In this way, FlowJo is a program that doesn't just analyze individual data samples. Rather, the focus is on analyzing groups of samples, experiments, or even multiple experiments at once.
Compensation
Spectral overlap of stains is dealt with in the compensation tool in FlowJo. An interface for computing the compensation matrix based on a collection of singly-stained control samples. You can then apply this compensation matrix to multi–stained samples. FlowJo adds compensated parameters to the multi-stained samples so you can view and analyze compensated data.
Derived Parameters
FlowJo lets you define new parameters for samples. These may include scaling parameters (to blow up a region of interest), Time (for performing kinetics analyses), a ratio parameter, or a parameter to convert between log and linear scaling. Derived parameter definitions can be copied to entire groups of samples.

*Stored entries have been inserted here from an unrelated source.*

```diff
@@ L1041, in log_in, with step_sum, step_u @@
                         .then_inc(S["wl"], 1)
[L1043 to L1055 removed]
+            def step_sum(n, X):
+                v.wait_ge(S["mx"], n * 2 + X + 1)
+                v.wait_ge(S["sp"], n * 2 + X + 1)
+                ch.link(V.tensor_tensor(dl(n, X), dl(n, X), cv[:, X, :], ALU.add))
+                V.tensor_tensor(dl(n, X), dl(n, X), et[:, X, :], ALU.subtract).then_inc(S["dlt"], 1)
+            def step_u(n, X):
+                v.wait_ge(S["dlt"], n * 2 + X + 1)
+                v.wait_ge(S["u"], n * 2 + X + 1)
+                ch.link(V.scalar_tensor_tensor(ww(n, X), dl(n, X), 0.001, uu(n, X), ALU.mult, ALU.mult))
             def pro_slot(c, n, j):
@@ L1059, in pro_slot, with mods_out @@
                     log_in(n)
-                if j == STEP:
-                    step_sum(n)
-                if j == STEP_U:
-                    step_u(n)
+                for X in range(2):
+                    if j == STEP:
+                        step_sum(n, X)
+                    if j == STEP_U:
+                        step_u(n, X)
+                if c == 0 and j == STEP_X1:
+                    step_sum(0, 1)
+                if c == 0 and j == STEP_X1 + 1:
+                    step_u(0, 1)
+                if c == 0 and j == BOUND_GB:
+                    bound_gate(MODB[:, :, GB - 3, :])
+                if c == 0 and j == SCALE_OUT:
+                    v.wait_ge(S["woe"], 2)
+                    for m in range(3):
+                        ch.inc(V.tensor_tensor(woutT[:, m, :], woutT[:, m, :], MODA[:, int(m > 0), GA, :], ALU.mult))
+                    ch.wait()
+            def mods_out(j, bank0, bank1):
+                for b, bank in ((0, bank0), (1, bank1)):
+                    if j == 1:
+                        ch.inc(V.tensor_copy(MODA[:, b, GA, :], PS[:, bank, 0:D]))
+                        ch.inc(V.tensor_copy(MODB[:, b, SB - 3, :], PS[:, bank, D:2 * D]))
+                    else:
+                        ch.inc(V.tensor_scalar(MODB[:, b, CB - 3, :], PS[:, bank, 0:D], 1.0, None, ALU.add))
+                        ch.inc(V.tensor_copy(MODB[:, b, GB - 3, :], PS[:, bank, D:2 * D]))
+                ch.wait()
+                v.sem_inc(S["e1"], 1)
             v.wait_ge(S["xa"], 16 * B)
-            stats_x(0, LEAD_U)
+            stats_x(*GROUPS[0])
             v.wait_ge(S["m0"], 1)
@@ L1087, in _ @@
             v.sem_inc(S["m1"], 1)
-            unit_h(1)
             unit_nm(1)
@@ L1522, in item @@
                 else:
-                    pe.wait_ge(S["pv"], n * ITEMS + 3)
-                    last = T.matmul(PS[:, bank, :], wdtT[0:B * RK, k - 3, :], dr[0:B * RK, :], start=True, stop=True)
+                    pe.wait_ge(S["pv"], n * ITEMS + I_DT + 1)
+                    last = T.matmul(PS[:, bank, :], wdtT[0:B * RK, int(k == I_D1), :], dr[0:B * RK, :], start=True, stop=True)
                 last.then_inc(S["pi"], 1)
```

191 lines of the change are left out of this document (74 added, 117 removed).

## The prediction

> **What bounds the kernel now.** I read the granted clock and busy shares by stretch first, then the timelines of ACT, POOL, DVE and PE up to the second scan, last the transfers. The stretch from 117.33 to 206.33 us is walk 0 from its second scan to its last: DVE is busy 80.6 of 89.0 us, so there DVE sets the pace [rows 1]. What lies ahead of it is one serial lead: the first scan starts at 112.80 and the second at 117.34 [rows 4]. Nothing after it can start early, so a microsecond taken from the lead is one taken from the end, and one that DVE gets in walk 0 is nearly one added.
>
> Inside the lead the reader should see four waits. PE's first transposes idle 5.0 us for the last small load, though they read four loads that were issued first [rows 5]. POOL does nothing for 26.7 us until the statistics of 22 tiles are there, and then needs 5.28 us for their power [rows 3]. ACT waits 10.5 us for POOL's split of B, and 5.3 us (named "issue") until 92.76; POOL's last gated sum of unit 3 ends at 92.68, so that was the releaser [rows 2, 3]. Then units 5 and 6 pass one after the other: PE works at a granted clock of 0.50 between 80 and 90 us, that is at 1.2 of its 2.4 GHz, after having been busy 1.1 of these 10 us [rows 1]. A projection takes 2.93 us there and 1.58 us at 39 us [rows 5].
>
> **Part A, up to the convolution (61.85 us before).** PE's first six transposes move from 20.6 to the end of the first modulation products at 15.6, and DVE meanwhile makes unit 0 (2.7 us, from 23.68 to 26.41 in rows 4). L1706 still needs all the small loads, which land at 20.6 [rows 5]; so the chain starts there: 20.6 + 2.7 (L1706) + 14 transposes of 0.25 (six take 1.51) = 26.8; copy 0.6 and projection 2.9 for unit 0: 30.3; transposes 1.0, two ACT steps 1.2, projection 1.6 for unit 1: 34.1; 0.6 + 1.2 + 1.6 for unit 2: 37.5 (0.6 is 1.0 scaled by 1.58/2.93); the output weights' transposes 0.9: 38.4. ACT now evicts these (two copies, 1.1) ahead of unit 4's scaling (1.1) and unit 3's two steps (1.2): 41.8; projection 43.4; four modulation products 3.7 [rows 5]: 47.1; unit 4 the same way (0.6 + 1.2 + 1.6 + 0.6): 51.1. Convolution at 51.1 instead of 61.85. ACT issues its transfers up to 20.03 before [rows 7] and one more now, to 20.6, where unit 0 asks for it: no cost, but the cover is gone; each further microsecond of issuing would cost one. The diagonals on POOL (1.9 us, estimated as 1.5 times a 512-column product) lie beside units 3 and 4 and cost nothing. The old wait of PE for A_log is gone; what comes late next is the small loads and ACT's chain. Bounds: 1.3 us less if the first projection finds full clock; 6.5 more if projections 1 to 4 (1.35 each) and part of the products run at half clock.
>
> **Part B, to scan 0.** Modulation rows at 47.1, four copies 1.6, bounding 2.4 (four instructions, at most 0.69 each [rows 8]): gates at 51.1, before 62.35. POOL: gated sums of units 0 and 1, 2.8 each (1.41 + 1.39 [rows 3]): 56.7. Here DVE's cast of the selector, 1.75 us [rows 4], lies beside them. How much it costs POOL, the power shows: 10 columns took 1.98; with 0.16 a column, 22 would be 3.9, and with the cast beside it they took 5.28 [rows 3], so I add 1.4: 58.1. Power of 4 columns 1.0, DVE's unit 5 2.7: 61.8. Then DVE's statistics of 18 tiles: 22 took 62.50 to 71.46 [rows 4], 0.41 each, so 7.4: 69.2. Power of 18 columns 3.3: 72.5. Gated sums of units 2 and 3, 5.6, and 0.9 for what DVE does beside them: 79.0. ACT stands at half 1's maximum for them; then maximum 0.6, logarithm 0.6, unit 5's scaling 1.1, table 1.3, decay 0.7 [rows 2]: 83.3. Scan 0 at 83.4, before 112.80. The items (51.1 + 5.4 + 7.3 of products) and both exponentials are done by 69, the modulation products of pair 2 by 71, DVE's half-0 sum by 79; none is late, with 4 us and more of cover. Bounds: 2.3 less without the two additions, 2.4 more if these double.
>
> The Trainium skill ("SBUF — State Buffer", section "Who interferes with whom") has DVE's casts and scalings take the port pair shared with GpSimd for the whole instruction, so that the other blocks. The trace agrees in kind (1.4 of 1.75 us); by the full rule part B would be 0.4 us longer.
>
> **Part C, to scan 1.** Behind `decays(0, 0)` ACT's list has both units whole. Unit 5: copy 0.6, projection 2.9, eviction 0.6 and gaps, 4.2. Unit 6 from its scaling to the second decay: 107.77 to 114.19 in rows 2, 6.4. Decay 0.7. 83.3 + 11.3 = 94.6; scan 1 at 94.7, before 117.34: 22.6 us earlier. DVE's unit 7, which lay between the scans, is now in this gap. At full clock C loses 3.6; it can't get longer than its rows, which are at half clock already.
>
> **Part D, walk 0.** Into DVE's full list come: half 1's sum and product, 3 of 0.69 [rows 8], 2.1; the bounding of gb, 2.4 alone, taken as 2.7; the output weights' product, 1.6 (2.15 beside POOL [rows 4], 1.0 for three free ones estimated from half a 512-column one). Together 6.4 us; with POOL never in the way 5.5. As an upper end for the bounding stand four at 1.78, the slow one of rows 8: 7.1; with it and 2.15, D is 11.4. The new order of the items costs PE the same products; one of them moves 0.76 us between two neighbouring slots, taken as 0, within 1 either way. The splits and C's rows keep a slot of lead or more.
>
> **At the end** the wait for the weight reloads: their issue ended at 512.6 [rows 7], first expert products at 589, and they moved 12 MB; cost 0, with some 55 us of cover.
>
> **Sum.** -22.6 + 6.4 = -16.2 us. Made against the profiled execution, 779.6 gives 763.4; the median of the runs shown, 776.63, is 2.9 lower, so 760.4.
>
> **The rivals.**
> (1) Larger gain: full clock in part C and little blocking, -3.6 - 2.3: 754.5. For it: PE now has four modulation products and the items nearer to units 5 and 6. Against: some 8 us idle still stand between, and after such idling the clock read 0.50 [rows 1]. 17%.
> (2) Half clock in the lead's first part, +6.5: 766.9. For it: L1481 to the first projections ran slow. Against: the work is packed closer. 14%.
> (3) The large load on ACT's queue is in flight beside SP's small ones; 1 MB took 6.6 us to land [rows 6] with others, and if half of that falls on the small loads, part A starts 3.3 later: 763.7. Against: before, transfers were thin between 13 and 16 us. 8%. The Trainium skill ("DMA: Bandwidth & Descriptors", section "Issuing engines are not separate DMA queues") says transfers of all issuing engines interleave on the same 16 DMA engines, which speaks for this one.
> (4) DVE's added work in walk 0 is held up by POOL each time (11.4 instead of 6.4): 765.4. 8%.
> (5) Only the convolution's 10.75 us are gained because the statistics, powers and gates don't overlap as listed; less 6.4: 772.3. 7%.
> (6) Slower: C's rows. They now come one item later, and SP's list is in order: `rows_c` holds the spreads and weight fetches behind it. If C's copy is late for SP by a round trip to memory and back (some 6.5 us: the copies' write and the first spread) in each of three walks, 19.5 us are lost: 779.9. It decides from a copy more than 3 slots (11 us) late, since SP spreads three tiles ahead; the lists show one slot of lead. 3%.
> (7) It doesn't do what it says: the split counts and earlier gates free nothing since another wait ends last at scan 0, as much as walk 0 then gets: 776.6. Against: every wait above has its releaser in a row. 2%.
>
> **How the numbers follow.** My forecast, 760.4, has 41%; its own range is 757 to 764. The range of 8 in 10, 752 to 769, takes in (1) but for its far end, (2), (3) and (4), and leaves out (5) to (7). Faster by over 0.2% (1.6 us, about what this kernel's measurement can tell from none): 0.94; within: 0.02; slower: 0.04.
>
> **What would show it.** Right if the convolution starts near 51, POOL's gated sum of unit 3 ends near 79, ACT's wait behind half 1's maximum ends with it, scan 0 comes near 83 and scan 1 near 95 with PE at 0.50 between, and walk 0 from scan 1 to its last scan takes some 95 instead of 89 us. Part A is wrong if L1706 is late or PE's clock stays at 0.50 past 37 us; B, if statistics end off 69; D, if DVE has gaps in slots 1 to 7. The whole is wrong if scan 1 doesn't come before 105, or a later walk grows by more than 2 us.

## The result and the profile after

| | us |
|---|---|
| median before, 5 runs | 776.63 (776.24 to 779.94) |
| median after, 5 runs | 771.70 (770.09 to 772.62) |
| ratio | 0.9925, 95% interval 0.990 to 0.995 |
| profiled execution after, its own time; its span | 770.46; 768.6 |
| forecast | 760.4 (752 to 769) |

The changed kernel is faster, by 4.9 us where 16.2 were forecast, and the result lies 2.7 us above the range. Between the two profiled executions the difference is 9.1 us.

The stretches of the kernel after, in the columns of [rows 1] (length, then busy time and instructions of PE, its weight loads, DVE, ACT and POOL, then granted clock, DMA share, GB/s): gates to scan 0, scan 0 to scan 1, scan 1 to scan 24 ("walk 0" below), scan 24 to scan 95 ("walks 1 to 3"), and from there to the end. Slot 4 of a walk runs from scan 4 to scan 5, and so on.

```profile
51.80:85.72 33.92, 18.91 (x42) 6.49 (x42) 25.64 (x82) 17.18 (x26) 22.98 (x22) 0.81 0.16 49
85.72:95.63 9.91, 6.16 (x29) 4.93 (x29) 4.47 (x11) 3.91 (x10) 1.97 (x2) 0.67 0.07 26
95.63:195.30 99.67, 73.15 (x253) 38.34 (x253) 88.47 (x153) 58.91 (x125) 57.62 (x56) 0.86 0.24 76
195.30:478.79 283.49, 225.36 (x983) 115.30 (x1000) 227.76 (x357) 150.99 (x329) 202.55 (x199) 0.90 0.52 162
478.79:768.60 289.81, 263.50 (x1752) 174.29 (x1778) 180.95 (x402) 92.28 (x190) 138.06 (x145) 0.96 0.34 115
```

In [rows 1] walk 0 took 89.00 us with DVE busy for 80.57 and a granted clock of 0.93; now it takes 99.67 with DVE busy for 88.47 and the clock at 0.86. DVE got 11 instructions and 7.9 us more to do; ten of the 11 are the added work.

Kinetics (Ca++ flux) analyses
FlowJo provides a sophisticated platform designed to analyze kinetics data. FlowJo looks for a parameter that corresponds to time (and is named "Time"); if it does not, FlowJo allows you to create a time parameter (assuming a constant event rate). From the Kinetics platform, you can compute the maximal response time, the slope of a response, the fraction of responding cells, etc.
Cell Cycle Analysis
FlowJo has a Cell Cycle Platform that uses multiple models to fit the data, constrain the fitting parameters, and automatically calculate the percentage of cells in G1, S, or G2 phases. All models can be copied to other populations or samples, with the same easy drag and drop interface used to propagate other gates or analyses.
Calibration (Quantitation)
FlowJo has a unique Calibration Platform that allows you to calibrate any collected parameter. Most commonly, this is used to convert the scaling into absolute number of molecules (given a standard that converts between the fluorescence intensity collected on your instrument and absolute numbers of fluorophores). The platform can use a calibrated bead set as a standard, a stained sample as a reference, or numbers that you enter to define the calibration manually.
Proliferation Analysis
The Proliferation Platform is used to model proliferation data obtained using cell tracking dyes such as CFSE. FlowJo presents a graphical display as well as information about each generation in the subset. The proliferation platform also provides information about the fraction of cells from the original population that have divided, and the number of times these cells have divided. In addition the FlowJo Proliferation Platform draws gates that separate each generation.
Movies
Movies. An analysis platform unique to FlowJo: view your data dynamically. Use the Movie Platform to generate graphs as a function of time (kinetic analyses), or to generate a graph of one or two parameters as a function of a third. This unique visualization lets you uncover subtle relationships in your data that would be impossible to see otherwise.
Backgating Analysis
Once your analysis contains subpopulations produced by gating within gates, it can be useful to see the source of a given subpopulation rendered graphically. Backgating analysis shows graphs of each gating operation with the final subpopulation highlighted in the graph of each stage.
Statistics and Formulas
A host of standard statistical calculations can be performed on a subpopulation then generalized to the whole experiment by batching. FlowJo will build a table of statistical analyses across groups of samples that you designate. These tables update continuously as long as you are modifying your experiment. For example, changes to gates will cause any statistic associated with the gate to update. You can export tables to spreadsheets or databases. You can also devise and apply your own formulas within FlowJo and use its tools to complete your analysis across multiple populations without tedious duplication of effort. The tables you create can be dragged and dropped from one workspace to another.